Today’s Zaman, January 19, 2008
http://www.todayszaman.com/columnist-131945-cyprus-history-from-1960-to-2008-9.html
This degrading retreat forced Gen. Georgio Grivas to abandon his dreams of taking the Erenköy beachhead from the Turkish Cypriots. The UN called for a cease-fire and it was agreed to by both parties.
The various statements made by Archbishop Makarios in 1964 clearly explain the cause of the conflict on the island and his dream of taking a seat in history as the “architect of enosis” (or union with mainland Greece). On March 25, 1964, in a statement to German daily Sudetendeutsche Zeitung, he said, “With regard to the solution of the Cyprus problem, the union of Cyprus with Greece is the wish of the Cypriot people and myself.”
On Aug. 21, 1964 he declared to the Mahi newspaper: “My ambition is to accomplish the union of Cyprus with Greece. … I will unite integrally with Greece and then the borders of Greece will extend to the shores of North Africa.”
On Sept. 20, 1964 he told The Washington Post: “I want something higher than being a temporary president of Cyprus. My ambition is to connect my name with history as the architect of enosis.”
The basics of the “Megali Idea,” or Great Idea, can easily be seen in his statements. It was only three years before that he had sworn officially and publicly to keep and cherish “the independence of Cyprus.” But his real dream was to bury the Republic of Cyprus and realize Greece’s dream of enosis.
Had the 1960 independence been believed in by the Greek Cypriots and accepted as an end in itself, there would be no Cyprus problem today.
Speaking at the Paralimni Church on Sept. 3, 1964, Makarios said: “What is our desire? We have proclaimed it many times: Our union with the motherland, eternal Greece. What will our reply be if such a solution is made difficult and if some think compromises are required or that something should be given in return? ‘No,’ is the reply, and the struggle will continue until full justification.”
This is the main reason the Cyprus problem has still not been settled today, in the year 2008. Nothing will change until Greek Cypriot leaders and leading politicians change their minds and abandon the holy oath of Makarios given to the Orthodox Church of Cyprus in the year 1950.
The attacks in the year 1963 and 1964 were a combined effort of secret Greek Cypriot armies, the Greek Cypriot police and mainland Greek officers. Greece always took the side of Makarios, politically and militarily.
The onslaught on the Turkish Community was, according to Greek Prime Minister Andreas Papandreu, “no onslaught at all.” The Greek side maintained, “It is not a cause for action under the Treaty of Guarantee for the Preservation of Independence.”

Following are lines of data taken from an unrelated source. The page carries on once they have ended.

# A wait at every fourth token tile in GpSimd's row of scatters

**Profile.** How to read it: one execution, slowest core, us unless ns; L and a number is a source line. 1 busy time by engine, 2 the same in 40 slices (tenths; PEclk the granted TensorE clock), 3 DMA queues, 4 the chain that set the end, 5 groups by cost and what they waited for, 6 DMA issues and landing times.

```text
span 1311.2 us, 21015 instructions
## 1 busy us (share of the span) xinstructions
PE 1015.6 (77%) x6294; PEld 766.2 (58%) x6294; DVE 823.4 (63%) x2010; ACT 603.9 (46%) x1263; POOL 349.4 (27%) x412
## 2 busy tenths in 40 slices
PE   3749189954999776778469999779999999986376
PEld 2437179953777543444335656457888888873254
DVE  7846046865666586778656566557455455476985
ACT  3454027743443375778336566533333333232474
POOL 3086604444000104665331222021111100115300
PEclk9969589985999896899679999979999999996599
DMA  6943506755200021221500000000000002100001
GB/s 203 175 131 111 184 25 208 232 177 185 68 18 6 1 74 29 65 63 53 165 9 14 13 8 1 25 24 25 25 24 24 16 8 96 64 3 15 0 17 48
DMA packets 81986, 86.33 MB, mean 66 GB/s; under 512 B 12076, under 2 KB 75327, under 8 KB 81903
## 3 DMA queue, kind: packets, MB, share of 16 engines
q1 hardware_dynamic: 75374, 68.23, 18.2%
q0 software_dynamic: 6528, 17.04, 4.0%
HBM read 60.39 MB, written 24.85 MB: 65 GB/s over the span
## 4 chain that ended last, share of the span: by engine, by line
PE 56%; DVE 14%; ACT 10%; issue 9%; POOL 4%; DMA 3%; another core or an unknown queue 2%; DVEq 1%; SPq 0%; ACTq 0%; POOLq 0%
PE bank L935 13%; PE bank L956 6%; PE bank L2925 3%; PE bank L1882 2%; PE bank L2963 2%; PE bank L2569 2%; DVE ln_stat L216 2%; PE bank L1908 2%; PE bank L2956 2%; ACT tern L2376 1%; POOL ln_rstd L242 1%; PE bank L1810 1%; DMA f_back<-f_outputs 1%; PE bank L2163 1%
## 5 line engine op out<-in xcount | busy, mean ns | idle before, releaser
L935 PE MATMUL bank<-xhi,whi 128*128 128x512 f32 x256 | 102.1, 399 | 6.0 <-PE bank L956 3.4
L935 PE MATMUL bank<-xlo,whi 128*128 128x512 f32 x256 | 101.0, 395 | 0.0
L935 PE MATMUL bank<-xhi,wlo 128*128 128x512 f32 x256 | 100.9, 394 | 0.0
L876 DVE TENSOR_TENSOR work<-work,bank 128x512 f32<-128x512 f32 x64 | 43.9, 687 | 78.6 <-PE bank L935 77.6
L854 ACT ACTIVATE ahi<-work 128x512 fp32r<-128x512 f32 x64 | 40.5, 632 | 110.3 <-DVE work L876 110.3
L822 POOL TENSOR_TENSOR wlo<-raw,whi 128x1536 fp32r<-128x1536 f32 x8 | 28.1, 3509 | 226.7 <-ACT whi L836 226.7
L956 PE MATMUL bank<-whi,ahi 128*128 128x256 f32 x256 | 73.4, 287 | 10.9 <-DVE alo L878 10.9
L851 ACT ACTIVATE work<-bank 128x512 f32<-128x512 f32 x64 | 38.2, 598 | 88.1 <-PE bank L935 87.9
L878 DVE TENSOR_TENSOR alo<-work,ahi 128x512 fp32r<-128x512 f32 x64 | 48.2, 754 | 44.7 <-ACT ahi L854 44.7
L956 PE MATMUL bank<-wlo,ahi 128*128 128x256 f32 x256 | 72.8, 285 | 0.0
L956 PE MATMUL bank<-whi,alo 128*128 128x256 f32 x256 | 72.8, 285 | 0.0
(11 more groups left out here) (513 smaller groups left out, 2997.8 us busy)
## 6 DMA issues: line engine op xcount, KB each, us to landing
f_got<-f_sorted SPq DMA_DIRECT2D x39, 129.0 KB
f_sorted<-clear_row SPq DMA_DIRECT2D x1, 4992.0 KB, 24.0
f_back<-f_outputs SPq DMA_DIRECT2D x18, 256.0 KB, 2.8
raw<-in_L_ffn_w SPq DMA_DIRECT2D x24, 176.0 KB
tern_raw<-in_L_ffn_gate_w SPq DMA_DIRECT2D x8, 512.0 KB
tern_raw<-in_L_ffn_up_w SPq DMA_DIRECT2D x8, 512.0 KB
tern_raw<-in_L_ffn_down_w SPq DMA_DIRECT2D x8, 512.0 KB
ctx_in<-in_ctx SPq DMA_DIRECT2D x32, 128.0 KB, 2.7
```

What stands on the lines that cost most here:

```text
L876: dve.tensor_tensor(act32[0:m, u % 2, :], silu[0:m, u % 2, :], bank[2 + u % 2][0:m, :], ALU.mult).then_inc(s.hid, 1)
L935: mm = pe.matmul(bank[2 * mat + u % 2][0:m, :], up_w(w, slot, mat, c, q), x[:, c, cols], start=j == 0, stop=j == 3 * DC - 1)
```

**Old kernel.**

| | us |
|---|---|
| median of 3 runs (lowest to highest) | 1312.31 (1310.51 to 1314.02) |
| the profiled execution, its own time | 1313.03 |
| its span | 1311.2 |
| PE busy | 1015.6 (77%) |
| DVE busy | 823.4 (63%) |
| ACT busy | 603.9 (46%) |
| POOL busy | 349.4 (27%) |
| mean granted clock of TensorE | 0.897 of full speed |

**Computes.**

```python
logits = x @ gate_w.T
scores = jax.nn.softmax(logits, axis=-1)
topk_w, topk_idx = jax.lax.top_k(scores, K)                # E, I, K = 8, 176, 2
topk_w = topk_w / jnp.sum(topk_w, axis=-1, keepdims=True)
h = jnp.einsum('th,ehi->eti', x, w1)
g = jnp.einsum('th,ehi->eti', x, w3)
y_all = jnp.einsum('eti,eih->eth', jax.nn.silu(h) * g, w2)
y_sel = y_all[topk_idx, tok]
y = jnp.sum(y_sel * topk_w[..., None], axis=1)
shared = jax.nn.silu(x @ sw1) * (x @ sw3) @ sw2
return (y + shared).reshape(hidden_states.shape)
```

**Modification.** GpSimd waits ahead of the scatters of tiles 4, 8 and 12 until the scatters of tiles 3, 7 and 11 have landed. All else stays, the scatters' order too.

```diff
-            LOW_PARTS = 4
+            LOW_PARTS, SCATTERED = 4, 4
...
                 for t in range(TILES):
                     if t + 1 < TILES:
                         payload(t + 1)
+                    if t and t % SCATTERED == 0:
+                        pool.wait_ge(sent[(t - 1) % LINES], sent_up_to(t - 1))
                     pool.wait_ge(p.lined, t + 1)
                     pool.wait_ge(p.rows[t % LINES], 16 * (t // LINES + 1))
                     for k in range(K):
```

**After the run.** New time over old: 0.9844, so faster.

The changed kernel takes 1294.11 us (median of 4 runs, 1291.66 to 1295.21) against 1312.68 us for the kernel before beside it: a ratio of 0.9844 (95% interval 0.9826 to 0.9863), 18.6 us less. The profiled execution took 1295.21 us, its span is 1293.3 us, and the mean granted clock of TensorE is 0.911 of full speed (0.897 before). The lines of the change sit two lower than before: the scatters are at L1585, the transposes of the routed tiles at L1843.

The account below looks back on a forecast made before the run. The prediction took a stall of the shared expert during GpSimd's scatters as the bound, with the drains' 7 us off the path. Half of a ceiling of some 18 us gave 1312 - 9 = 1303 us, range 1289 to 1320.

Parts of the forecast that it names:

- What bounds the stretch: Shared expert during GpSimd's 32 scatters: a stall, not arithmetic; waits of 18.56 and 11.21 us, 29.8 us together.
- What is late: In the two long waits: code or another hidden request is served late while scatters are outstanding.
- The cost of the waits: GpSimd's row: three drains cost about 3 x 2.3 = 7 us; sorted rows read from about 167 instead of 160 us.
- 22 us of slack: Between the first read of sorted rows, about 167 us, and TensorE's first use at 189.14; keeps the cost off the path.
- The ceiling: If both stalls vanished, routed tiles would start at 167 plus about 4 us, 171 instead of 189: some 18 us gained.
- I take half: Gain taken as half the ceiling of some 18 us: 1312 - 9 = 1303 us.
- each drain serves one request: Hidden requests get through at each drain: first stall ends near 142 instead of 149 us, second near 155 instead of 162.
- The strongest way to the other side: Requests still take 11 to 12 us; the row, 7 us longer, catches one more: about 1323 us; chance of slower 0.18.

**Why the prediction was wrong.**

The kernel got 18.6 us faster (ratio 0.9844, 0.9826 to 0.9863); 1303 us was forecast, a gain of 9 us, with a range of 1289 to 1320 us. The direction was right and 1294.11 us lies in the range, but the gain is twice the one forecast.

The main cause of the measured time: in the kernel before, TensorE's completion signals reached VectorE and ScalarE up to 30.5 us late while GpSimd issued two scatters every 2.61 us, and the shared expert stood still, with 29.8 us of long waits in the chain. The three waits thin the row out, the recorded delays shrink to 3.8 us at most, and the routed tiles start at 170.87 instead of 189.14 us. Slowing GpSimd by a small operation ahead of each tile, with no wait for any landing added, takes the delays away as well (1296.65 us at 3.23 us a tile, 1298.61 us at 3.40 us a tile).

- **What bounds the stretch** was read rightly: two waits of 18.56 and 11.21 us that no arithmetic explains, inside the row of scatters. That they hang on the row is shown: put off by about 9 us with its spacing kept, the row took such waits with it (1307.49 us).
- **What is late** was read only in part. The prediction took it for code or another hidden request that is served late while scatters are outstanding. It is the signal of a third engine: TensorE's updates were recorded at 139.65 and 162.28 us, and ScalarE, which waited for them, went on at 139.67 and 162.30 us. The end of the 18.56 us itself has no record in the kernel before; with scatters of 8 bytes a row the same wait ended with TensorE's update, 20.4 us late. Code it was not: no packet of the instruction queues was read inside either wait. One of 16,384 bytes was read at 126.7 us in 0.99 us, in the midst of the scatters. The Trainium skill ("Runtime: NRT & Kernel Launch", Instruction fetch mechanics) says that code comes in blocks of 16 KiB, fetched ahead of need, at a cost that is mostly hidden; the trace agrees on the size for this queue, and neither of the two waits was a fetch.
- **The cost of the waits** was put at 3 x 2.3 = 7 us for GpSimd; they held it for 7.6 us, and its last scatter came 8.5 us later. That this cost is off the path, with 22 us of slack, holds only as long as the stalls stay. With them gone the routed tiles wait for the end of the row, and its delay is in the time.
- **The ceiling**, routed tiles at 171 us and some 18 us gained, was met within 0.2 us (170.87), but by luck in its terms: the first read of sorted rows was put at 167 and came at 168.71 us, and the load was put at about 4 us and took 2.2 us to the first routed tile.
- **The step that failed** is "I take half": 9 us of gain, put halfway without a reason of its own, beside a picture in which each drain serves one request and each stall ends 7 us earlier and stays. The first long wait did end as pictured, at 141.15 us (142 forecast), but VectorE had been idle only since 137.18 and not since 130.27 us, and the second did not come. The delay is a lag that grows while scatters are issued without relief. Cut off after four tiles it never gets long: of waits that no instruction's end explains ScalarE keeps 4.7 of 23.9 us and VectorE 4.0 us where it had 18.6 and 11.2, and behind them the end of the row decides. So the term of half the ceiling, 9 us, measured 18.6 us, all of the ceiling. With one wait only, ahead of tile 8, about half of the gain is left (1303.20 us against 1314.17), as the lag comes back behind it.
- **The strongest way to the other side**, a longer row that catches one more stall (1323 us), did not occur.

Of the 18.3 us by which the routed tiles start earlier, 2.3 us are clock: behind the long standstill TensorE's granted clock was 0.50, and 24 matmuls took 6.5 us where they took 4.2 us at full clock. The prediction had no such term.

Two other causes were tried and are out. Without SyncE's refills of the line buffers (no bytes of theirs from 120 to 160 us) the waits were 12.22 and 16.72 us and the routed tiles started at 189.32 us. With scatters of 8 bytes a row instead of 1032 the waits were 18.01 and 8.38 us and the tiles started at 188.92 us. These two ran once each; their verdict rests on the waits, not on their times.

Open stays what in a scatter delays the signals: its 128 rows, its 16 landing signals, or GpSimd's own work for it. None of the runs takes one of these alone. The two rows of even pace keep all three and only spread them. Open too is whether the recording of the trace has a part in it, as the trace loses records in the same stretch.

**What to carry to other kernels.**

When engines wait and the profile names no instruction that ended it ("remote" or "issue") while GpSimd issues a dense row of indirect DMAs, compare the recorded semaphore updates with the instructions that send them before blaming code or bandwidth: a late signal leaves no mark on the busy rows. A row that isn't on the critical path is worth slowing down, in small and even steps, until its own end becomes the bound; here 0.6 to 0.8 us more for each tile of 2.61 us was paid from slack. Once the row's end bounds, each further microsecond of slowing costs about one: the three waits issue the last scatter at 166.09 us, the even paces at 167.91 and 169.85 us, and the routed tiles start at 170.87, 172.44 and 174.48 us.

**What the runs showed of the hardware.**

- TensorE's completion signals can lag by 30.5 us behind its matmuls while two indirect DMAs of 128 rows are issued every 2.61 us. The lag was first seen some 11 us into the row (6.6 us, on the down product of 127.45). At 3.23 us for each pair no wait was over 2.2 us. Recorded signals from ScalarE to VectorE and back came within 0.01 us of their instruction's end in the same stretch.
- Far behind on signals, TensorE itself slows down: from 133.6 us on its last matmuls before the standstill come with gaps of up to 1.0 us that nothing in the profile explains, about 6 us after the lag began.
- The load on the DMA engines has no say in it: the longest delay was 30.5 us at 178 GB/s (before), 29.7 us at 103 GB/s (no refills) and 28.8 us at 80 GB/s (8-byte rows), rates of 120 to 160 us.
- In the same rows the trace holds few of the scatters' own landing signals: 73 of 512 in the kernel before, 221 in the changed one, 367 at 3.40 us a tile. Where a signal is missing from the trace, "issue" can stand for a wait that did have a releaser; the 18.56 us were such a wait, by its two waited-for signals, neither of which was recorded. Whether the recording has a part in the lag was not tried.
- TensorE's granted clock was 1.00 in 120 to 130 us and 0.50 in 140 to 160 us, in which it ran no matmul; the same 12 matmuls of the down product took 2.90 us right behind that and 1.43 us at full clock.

Each time Turkey moved to prevent a bloodbath in Cyprus, Greek representatives joined with the Greek Cypriot leadership in protesting against “outside interference in the internal affairs of Cyprus.”
According to Greece, the elimination of Turks from Cyprus (under the false claim that the Turks had rebelled) was an internal affair for Makarios, and Turkey had no right, moral or otherwise, to come to the aid of the Turkish Cypriots. But Greece itself was already in Cyprus — at the invitation of Makarios — with 15,000 Greek troops.
And at a luncheon party in honor of the visiting Greek defense minister on Oct. 27, 1964, Archbishop Makarios was quoted in the local press as follows: “Greece has become Cyprus and Cyprus is Greece. I firmly believe that the Pan-Hellenic struggle for the union of Cyprus with fatherland Greece will shortly be crowned with success, and its success will serve as the beginning of a new era of Greek grandeur and glory.”
Turkey, fully aware of the complicity of the Greek Government in this diabolical plan to unite Cyprus with Greece, raised its voice in conjunction with the Turkish Cypriots. Turkish officials stated: “If union with Greece was the aim, then the Turkish Cypriots should be left out of it. … Turkish Cypriots, who owned 30 percent of the registered land and were one-fifth of the population of Cyprus, did not want to be colonized by Greece. They must cede to Turkey.” The clear answer and reaction to enosis was a double-enosis.
This Turkish answer to enosis, which Greece was actively pursuing in Cyprus, was to be used over and over again both by Greece and Greek Cypriot leaders “as proof of the partitionist aims of Turkey”! And Makarios was to clearly come out with his objection to giving any rights to the Turks in Cyprus in November 1964.
On Nov. 21, 1964, Archbishop Makarios said to the Phileleftheros newspaper: “I am for enosis and shall always stand for it. But it must be genuine enosis without curbs or strings.” Any right recognized for the Turks in Cyprus in return for agreeing to enosis would detract from the genuineness of enosis. On Nov. 24, 1964, he made his point even more clear. “I emphasized that the union of Cyprus with Greece must be a union of the whole island, including all areas.”